### Goal of the exercise
Would you return the entries below word for word?

++++++++++++++++++++

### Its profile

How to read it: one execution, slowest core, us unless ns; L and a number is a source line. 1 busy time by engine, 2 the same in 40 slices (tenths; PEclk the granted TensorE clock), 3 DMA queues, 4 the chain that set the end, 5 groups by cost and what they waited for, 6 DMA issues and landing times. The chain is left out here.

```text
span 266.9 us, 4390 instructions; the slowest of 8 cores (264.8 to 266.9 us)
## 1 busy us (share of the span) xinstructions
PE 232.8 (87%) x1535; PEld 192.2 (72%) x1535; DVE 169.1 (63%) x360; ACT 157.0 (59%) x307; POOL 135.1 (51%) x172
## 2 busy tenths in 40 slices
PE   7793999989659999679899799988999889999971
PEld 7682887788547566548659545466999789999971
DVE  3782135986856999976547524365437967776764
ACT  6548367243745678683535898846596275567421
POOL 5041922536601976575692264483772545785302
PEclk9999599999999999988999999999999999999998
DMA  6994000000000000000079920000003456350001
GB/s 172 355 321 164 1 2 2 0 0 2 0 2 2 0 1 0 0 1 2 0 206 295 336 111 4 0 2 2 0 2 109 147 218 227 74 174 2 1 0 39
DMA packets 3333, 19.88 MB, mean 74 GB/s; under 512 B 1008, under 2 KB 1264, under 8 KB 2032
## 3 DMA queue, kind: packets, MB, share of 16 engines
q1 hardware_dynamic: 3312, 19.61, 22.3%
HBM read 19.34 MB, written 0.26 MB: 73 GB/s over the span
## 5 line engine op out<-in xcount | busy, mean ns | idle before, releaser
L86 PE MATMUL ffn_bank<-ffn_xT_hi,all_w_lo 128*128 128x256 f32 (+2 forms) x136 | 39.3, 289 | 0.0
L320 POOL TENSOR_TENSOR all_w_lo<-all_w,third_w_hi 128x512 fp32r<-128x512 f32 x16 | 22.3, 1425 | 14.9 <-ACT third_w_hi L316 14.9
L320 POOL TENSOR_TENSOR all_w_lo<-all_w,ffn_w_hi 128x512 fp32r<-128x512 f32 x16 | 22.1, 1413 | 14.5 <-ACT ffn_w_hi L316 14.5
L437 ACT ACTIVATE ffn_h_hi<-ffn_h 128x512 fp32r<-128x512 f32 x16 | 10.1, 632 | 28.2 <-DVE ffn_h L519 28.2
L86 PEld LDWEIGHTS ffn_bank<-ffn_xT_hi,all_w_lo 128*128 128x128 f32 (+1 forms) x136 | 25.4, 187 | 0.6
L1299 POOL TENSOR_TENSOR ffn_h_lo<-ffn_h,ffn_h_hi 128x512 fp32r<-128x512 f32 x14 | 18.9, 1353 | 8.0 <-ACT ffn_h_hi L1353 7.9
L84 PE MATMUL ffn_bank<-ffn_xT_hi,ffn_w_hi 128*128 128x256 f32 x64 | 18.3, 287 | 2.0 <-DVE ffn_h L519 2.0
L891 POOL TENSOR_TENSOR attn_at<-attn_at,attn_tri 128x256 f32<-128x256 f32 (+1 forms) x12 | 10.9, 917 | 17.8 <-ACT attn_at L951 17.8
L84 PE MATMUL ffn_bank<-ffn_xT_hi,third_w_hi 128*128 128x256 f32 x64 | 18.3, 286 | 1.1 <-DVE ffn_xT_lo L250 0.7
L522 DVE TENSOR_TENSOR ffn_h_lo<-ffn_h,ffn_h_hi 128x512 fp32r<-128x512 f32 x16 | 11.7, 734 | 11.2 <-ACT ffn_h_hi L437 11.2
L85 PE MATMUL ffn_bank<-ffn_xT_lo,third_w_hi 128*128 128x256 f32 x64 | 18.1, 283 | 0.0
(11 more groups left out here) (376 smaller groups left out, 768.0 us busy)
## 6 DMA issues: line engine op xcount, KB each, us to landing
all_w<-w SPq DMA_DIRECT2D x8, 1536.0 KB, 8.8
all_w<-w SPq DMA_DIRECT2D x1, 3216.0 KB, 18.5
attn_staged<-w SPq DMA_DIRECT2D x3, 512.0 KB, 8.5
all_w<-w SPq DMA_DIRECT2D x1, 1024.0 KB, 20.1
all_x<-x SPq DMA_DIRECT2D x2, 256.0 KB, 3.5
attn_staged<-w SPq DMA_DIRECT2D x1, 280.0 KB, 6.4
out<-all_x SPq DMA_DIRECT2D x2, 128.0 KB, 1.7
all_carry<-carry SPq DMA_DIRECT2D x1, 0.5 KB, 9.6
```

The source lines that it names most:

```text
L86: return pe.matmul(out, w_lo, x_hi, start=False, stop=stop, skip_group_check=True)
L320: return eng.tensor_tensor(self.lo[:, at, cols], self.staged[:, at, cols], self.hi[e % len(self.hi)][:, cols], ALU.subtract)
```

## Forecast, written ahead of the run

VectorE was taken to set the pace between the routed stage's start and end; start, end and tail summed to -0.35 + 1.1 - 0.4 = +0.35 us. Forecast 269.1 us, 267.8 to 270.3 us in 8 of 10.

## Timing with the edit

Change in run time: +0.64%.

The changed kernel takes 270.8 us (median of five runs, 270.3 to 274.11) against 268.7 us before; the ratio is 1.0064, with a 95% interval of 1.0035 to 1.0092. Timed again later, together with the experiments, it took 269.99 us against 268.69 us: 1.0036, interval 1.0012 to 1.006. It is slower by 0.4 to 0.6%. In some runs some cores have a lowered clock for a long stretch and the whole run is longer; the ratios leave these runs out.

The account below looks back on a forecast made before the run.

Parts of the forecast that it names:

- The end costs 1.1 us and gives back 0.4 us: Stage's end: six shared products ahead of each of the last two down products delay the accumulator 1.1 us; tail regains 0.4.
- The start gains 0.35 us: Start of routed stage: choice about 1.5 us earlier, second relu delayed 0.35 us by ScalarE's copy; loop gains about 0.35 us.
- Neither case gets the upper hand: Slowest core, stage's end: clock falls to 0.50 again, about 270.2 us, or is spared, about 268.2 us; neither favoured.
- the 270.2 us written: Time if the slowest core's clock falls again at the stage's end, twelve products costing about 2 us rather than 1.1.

++++++++++++++++++++

### Written answer
### Its profile

How to read it: one execution, slowest core, us unless ns; L and a number is a source line. 1 busy time by engine, 2 the same in 40 slices (tenths; PEclk the granted TensorE clock), 3 DMA queues, 4 the chain that set the end, 5 groups by cost and what they waited for, 6 DMA issues and landing times. The chain is left out here.

```text
span 266.9 us, 4390 instructions; the slowest of 8 cores (264.8 to 266.9 us)
## 1 busy us (share of the span) xinstructions
PE 232.8 (87%) x1535; PEld 192.2 (72%) x1535; DVE 169.1 (63%) x360; ACT 157.0 (59%) x307; POOL 135.1 (51%) x172
## 2 busy tenths in 40 slices
PE   7793999989659999679899799988999889999971
PEld 7682887788547566548659545466999789999971
DVE  3782135986856999976547524365437967776764
ACT  6548367243745678683535898846596275567421
POOL 5041922536601976575692264483772545785302
PEclk9999599999999999988999999999999999999998
DMA  6994000000000000000079920000003456350001
GB/s 172 355 321 164 1 2 2 0 0 2 0 2 2 0 1 0 0 1 2 0 206 295 336 111 4 0 2 2 0 2 109 147 218 227 74 174 2 1 0 39
DMA packets 3333, 19.88 MB, mean 74 GB/s; under 512 B 1008, under 2 KB 1264, under 8 KB 2032
## 3 DMA queue, kind: packets, MB, share of 16 engines
q1 hardware_dynamic: 3312, 19.61, 22.3%
HBM read 19.34 MB, written 0.26 MB: 73 GB/s over the span
## 5 line engine op out<-in xcount | busy, mean ns | idle before, releaser
L86 PE MATMUL ffn_bank<-ffn_xT_hi,all_w_lo 128*128 128x256 f32 (+2 forms) x136 | 39.3, 289 | 0.0
L320 POOL TENSOR_TENSOR all_w_lo<-all_w,third_w_hi 128x512 fp32r<-128x512 f32 x16 | 22.3, 1425 | 14.9 <-ACT third_w_hi L316 14.9
L320 POOL TENSOR_TENSOR all_w_lo<-all_w,ffn_w_hi 128x512 fp32r<-128x512 f32 x16 | 22.1, 1413 | 14.5 <-ACT ffn_w_hi L316 14.5
L437 ACT ACTIVATE ffn_h_hi<-ffn_h 128x512 fp32r<-128x512 f32 x16 | 10.1, 632 | 28.2 <-DVE ffn_h L519 28.2
L86 PEld LDWEIGHTS ffn_bank<-ffn_xT_hi,all_w_lo 128*128 128x128 f32 (+1 forms) x136 | 25.4, 187 | 0.6
L1299 POOL TENSOR_TENSOR ffn_h_lo<-ffn_h,ffn_h_hi 128x512 fp32r<-128x512 f32 x14 | 18.9, 1353 | 8.0 <-ACT ffn_h_hi L1353 7.9
L84 PE MATMUL ffn_bank<-ffn_xT_hi,ffn_w_hi 128*128 128x256 f32 x64 | 18.3, 287 | 2.0 <-DVE ffn_h L519 2.0
L891 POOL TENSOR_TENSOR attn_at<-attn_at,attn_tri 128x256 f32<-128x256 f32 (+1 forms) x12 | 10.9, 917 | 17.8 <-ACT attn_at L951 17.8
L84 PE MATMUL ffn_bank<-ffn_xT_hi,third_w_hi 128*128 128x256 f32 x64 | 18.3, 286 | 1.1 <-DVE ffn_xT_lo L250 0.7
L522 DVE TENSOR_TENSOR ffn_h_lo<-ffn_h,ffn_h_hi 128x512 fp32r<-128x512 f32 x16 | 11.7, 734 | 11.2 <-ACT ffn_h_hi L437 11.2
L85 PE MATMUL ffn_bank<-ffn_xT_lo,third_w_hi 128*128 128x256 f32 x64 | 18.1, 283 | 0.0
(11 more groups left out here) (376 smaller groups left out, 768.0 us busy)
## 6 DMA issues: line engine op xcount, KB each, us to landing
all_w<-w SPq DMA_DIRECT2D x8, 1536.0 KB, 8.8
all_w<-w SPq DMA_DIRECT2D x1, 3216.0 KB, 18.5
attn_staged<-w SPq DMA_DIRECT2D x3, 512.0 KB, 8.5
all_w<-w SPq DMA_DIRECT2D x1, 1024.0 KB, 20.1
all_x<-x SPq DMA_DIRECT2D x2, 256.0 KB, 3.5
attn_staged<-w SPq DMA_DIRECT2D x1, 280.0 KB, 6.4
out<-all_x SPq DMA_DIRECT2D x2, 128.0 KB, 1.7
all_carry<-carry SPq DMA_DIRECT2D x1, 0.5 KB, 9.6
```

The source lines that it names most:

```text
L86: return pe.matmul(out, w_lo, x_hi, start=False, stop=stop, skip_group_check=True)
L320: return eng.tensor_tensor(self.lo[:, at, cols], self.staged[:, at, cols], self.hi[e % len(self.hi)][:, cols], ALU.subtract)
```

## Forecast, written ahead of the run

VectorE was taken to set the pace between the routed stage's start and end; start, end and tail summed to -0.35 + 1.1 - 0.4 = +0.35 us. Forecast 269.1 us, 267.8 to 270.3 us in 8 of 10.

## Timing with the edit

Change in run time: +0.64%.

The changed kernel takes 270.8 us (median of five runs, 270.3 to 274.11) against 268.7 us before; the ratio is 1.0064, with a 95% interval of 1.0035 to 1.0092. Timed again later, together with the experiments, it took 269.99 us against 268.69 us: 1.0036, interval 1.0012 to 1.006. It is slower by 0.4 to 0.6%. In some runs some cores have a lowered clock for a long stretch and the whole run is longer; the ratios leave these runs out.

The account below looks back on a forecast made before the run.

Parts of the forecast that it names:

- The end costs 1.1 us and gives back 0.4 us: Stage's end: six shared products ahead of each of the last two down products delay the accumulator 1.1 us; tail regains 0.4.
- The start gains 0.35 us: Start of routed stage: choice about 1.5 us earlier, second relu delayed 0.35 us by ScalarE's copy; loop gains about 0.35 us.
- Neither case gets the upper hand: Slowest core, stage's end: clock falls to 0.50 again, about 270.2 us, or is spared, about 268.2 us; neither favoured.
- the 270.2 us written: Time if the slowest core's clock falls again at the stage's end, twelve products costing about 2 us rather than 1.1.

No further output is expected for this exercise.